California Gets in the Driver’s Seat on Fuel Economy Standards

by Leanna Sweha

The US EPA recently announced that it would reconsider national model year (MY) 2022-2025 fuel economy rules that cover both greenhouse gas and criteria pollutants. The same day, the major automakers filed a lawsuit to invalidate these rules.

The California Air Resources Board (ARB) last Friday decided to go forward with the same MY 2022-2025 rules, setting up what the Sacramento Bee reports could be “a potentially bruising legal battle with the White House…”

California may have to defend its right to make and enforce its own vehicle emissions rules. But it’s in a strong position to do so. In fact, one could argue that California is in the driver’s seat.

Understanding the back story on this issue explains why that is.

In 2005, California adopted first-in-the-nation rules requiring new vehicles to reduce greenhouse gas emissions. Because the most effective way to reduce greenhouse gases is to reduce fuel consumption, the rules were basically fuel economy standards.

Automakers sued to stop the 2005 rules, arguing that only the federal Department of Transportation (DOT) had the authority to regulate fuel economy through its Corporate Average Fuel Economy (CAFE) standards.

California pushed forward and applied to the EPA for a waiver of preemption from the Clean Air Act for the 2005 rules.  A waiver is required when California enacts pollution standards for vehicles that are stricter than federal standards and is a special authority granted only to California under the Act.

At the time, though, EPA didn’t regulate greenhouse gases under the Clean Air Act or any other law.  This soon changed. In 2007, EPA got the green light to regulate greenhouse gases, when the Supreme Court ruled in Massachusetts v. EPA that greenhouse gases are pollutants under the Clean Air Act.  The Court also said EPA could enact fuel economy standards without infringing on the DOT’s authority.

In 2009, EPA granted California its waiver.  This created the potential for two fuel economy markets, one for California (and other states that adopted the California standards), and the federal CAFE standards for the rest of the states.

Previous California waivers, such the one for rules limiting smog forming pollutants, also resulted in two different standards. But automakers could comply by equipping vehicles for the California market with special equipment like catalytic converters. CAFE standards, on the other hand, are averages over an automakers’ fleet.  Automakers claimed that two fuel economy standards would be disruptive and cost prohibitive.  Moreover, this was 2009.  The Great Recession was bankrupting the automakers.

The Obama Administration soon began closed door negotiations with the automakers and ARB. This led to an agreement, the terms of which were confidential, to enact a “national program” to regulate both greenhouse gas and criteria pollutants using fuel economy as the measure. California agreed to amend its regulations to say that automakers who met the federal rules also met California rules. The automakers withdrew their lawsuit.  In addition, federal bailout money for certain automakers may have been tied to the agreement.

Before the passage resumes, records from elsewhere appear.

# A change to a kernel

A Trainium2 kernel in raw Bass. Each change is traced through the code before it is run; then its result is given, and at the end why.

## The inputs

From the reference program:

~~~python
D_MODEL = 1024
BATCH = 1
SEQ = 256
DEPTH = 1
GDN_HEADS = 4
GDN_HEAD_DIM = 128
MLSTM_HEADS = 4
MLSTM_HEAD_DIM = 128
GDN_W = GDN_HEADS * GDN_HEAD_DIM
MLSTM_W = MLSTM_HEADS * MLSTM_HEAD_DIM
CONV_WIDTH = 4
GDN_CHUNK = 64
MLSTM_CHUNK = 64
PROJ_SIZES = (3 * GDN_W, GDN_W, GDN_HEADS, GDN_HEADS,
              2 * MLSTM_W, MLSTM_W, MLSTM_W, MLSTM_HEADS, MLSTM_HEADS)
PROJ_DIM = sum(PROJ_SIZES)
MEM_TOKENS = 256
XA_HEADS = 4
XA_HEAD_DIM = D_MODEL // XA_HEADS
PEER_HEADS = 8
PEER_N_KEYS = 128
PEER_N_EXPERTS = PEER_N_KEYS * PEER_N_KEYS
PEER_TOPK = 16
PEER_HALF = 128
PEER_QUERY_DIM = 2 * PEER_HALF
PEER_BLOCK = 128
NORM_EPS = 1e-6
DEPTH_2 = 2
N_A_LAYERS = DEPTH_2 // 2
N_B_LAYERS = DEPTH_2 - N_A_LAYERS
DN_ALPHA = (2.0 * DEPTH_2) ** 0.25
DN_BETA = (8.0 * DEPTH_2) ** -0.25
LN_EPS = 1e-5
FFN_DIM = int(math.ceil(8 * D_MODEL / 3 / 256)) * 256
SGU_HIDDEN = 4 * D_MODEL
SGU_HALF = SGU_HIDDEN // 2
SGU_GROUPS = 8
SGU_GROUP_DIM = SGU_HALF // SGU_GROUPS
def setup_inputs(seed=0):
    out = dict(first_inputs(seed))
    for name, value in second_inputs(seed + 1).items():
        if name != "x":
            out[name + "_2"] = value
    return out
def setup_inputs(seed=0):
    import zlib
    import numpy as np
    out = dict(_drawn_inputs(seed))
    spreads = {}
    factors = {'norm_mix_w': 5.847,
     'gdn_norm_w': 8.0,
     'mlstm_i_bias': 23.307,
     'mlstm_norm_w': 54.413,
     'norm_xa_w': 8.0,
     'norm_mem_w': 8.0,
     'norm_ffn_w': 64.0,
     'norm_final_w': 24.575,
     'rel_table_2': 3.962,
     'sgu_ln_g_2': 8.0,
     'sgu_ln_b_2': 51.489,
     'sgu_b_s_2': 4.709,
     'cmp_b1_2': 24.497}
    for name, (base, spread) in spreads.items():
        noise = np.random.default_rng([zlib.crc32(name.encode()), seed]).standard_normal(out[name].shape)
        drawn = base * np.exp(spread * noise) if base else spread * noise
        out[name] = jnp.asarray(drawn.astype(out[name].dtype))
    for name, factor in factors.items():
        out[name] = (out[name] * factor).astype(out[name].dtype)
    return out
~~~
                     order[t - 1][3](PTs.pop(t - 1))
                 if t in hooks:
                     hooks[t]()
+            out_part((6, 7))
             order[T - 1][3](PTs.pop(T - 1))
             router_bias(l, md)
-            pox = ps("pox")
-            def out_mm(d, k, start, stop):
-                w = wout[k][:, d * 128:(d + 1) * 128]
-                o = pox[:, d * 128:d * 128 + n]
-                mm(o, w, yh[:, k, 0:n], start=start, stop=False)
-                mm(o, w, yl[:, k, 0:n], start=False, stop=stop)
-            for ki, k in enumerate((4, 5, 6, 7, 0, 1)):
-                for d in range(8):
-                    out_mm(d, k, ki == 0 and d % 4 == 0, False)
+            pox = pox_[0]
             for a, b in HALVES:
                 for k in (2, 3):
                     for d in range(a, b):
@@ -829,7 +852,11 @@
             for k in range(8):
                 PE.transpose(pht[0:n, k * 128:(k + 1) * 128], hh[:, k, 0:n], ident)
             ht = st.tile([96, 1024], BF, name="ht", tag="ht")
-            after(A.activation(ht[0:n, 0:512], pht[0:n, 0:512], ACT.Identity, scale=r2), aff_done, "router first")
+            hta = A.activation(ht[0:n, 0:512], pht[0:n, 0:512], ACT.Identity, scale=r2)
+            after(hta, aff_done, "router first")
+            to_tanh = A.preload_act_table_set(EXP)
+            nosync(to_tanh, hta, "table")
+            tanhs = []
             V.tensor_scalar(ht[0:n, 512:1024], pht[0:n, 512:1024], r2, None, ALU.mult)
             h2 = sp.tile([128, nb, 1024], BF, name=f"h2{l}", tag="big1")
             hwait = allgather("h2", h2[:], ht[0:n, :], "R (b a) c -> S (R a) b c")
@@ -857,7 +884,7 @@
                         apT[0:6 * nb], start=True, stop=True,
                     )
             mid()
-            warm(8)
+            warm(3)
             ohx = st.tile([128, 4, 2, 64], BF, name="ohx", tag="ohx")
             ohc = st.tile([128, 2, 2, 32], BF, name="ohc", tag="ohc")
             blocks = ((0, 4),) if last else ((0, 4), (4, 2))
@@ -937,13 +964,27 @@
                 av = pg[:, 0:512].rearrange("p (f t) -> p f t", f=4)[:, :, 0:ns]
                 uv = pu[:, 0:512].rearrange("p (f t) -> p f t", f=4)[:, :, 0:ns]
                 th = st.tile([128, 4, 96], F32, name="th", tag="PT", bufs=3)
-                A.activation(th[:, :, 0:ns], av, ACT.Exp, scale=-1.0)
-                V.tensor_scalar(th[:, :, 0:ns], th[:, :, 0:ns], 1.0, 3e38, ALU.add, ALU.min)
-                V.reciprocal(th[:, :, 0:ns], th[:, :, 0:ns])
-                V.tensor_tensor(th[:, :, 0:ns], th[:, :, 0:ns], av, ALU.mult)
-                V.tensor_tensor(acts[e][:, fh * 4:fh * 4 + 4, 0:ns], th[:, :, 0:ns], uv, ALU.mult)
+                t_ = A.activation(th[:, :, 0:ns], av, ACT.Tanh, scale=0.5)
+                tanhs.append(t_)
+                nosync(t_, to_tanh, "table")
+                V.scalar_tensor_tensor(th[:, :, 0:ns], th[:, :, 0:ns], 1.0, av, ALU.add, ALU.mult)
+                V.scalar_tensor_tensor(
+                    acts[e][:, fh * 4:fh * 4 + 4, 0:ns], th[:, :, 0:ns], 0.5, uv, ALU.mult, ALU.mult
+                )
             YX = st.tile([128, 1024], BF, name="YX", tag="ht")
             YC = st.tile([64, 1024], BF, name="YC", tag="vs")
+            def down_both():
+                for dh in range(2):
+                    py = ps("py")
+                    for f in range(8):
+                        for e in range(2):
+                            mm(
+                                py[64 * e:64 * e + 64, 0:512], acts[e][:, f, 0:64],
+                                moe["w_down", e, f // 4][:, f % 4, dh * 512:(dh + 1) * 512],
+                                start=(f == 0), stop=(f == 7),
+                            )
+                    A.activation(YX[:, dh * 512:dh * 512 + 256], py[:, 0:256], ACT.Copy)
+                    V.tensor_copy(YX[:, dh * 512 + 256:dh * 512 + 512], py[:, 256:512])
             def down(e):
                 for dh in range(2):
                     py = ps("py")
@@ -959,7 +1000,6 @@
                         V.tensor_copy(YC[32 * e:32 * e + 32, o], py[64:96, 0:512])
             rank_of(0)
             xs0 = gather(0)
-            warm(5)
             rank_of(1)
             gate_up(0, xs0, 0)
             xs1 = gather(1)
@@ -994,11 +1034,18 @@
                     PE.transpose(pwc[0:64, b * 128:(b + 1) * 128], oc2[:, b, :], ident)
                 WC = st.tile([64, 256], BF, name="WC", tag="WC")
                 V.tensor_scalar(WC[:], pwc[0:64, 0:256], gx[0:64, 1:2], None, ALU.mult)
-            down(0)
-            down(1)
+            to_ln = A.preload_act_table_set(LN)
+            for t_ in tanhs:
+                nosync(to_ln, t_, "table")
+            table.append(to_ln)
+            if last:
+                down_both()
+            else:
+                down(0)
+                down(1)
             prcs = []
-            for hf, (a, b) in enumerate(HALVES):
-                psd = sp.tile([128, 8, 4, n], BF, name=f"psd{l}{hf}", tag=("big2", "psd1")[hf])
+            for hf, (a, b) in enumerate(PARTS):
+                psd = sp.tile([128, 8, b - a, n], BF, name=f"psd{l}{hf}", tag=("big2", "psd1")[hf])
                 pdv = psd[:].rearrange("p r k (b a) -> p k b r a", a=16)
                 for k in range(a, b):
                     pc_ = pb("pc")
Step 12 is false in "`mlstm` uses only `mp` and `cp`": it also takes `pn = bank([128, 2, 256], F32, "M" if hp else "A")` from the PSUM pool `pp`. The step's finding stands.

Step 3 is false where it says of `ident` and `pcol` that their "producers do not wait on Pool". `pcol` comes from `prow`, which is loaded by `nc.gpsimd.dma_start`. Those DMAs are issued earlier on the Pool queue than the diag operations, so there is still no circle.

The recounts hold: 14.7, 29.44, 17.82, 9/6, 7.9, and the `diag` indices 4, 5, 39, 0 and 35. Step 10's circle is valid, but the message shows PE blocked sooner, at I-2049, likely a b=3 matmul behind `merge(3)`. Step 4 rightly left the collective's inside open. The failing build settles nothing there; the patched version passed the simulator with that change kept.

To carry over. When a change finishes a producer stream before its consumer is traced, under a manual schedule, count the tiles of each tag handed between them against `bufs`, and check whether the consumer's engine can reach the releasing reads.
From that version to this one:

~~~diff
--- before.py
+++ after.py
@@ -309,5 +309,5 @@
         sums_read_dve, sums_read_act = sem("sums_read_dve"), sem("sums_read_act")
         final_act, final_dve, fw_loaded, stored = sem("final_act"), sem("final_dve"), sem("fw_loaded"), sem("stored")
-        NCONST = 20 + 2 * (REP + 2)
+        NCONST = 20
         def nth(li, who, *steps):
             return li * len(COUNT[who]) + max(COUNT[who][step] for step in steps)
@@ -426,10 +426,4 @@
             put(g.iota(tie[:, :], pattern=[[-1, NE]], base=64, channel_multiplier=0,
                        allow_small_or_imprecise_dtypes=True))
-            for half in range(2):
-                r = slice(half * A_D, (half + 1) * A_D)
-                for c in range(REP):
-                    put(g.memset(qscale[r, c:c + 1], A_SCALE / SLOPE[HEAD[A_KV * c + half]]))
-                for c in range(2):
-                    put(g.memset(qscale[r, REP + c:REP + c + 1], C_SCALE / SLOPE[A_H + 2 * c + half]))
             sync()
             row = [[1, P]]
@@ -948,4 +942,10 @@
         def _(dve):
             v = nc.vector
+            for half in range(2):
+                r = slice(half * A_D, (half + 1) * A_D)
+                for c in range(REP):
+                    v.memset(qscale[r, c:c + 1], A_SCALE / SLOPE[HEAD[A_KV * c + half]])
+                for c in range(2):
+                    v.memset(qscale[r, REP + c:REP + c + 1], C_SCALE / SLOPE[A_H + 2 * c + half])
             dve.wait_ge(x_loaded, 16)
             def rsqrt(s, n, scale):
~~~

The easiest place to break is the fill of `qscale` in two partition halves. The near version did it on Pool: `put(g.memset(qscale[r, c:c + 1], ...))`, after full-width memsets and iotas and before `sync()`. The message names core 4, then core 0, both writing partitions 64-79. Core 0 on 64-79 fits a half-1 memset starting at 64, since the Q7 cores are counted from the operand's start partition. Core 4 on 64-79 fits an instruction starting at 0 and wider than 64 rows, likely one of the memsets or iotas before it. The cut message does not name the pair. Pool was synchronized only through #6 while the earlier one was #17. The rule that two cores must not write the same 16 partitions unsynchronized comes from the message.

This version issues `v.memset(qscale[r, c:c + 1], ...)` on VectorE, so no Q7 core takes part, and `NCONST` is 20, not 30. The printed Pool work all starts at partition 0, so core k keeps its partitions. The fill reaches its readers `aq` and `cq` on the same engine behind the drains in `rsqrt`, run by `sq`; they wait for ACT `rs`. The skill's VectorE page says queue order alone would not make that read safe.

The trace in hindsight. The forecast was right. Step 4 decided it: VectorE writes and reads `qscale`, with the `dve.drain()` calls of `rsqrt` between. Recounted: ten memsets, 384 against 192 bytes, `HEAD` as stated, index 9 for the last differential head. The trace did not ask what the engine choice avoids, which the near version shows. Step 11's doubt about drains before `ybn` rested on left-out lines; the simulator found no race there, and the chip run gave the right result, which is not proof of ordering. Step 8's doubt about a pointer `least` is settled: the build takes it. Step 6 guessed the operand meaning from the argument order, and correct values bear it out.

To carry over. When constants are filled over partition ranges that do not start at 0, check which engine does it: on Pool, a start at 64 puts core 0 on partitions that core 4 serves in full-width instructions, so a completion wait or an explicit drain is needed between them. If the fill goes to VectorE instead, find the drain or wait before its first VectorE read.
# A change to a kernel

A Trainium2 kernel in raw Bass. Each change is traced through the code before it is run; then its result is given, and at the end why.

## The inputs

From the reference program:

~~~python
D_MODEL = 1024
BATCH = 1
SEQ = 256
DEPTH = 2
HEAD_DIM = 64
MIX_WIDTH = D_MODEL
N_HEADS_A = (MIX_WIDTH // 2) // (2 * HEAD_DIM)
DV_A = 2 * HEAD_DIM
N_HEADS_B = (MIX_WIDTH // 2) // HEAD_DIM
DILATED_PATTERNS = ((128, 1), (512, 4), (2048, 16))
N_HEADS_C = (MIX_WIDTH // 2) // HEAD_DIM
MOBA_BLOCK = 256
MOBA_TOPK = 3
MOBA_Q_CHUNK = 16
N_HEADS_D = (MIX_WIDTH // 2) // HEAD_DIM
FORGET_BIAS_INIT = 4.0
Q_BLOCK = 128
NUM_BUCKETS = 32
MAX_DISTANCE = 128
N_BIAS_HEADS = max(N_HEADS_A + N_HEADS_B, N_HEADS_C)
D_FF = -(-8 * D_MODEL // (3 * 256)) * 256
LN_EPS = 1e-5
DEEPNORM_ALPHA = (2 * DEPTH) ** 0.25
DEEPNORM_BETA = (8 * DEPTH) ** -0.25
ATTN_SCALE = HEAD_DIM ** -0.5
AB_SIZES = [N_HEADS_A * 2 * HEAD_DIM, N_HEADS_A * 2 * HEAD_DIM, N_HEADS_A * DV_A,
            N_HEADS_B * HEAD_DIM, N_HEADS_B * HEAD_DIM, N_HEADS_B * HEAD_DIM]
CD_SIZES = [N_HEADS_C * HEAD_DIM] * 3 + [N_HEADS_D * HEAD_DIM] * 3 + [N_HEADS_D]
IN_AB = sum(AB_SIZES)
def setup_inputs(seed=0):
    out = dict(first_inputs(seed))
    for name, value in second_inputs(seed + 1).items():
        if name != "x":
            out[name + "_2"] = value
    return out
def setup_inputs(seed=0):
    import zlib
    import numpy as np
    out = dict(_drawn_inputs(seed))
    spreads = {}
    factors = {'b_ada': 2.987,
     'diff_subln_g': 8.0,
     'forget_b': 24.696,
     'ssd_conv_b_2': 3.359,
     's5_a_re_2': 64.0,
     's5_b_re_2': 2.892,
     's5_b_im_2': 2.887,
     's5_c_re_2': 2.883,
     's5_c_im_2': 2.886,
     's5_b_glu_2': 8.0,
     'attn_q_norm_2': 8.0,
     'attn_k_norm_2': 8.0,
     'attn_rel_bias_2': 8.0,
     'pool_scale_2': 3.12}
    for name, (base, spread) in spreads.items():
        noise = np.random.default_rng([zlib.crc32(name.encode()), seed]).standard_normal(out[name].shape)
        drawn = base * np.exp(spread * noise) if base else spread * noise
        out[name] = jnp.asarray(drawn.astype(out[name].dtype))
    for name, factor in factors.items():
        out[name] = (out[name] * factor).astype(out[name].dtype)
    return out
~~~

EPA and DOT issued the national program rules in 2010.  A second set of negotiations was required in 2011 over national rules for MY 2017-2025, after ARB announced its intentions to strengthen its emissions standards.  This time, the parties agreed to a mid-term evaluation of the MY 2022-2025 standards, in part because DOT may not issue rules more than five years in advance.  The new rules, finalized in 2012, require automakers to reach a CAFE rating of 54.5 miles per gallon by MY 2025.

This brings us up to date and back to EPA’s reconsideration of the MY 2022-2025 rules. Reconsideration doesn’t revoke the rules – it simply reopens the review.  But the thing is, if the national MY 2022-2025 rules are changed, then we are back to two fuel economy markets again, something the automakers say they don’t want.

So, the best case scenario for automakers would be if EPA revokes California’s waiver to regulate greenhouse gases under the Clean Air Act.  But this would be an uphill climb.  UC Davis Law Professor Richard Frank testified in a recent state senate hearing that “the burden is on those challenging California’s waiver request to prove that California hasn’t satisfied the statutory criteria; that the proper scope of USEPA’s waiver hearing is limited; and that USEPA is required to give substantial deference to California’s policy judgments…”

So, California looks to be in a pretty strong position on either a litigated or negotiated outcome.

This may explain ARB Chair Mary Nichols’ chiding of the automakers at the March 24 hearing. “What were you thinking when you threw yourself on the mercy of the Trump administration to solve your problems?” Nichols asked.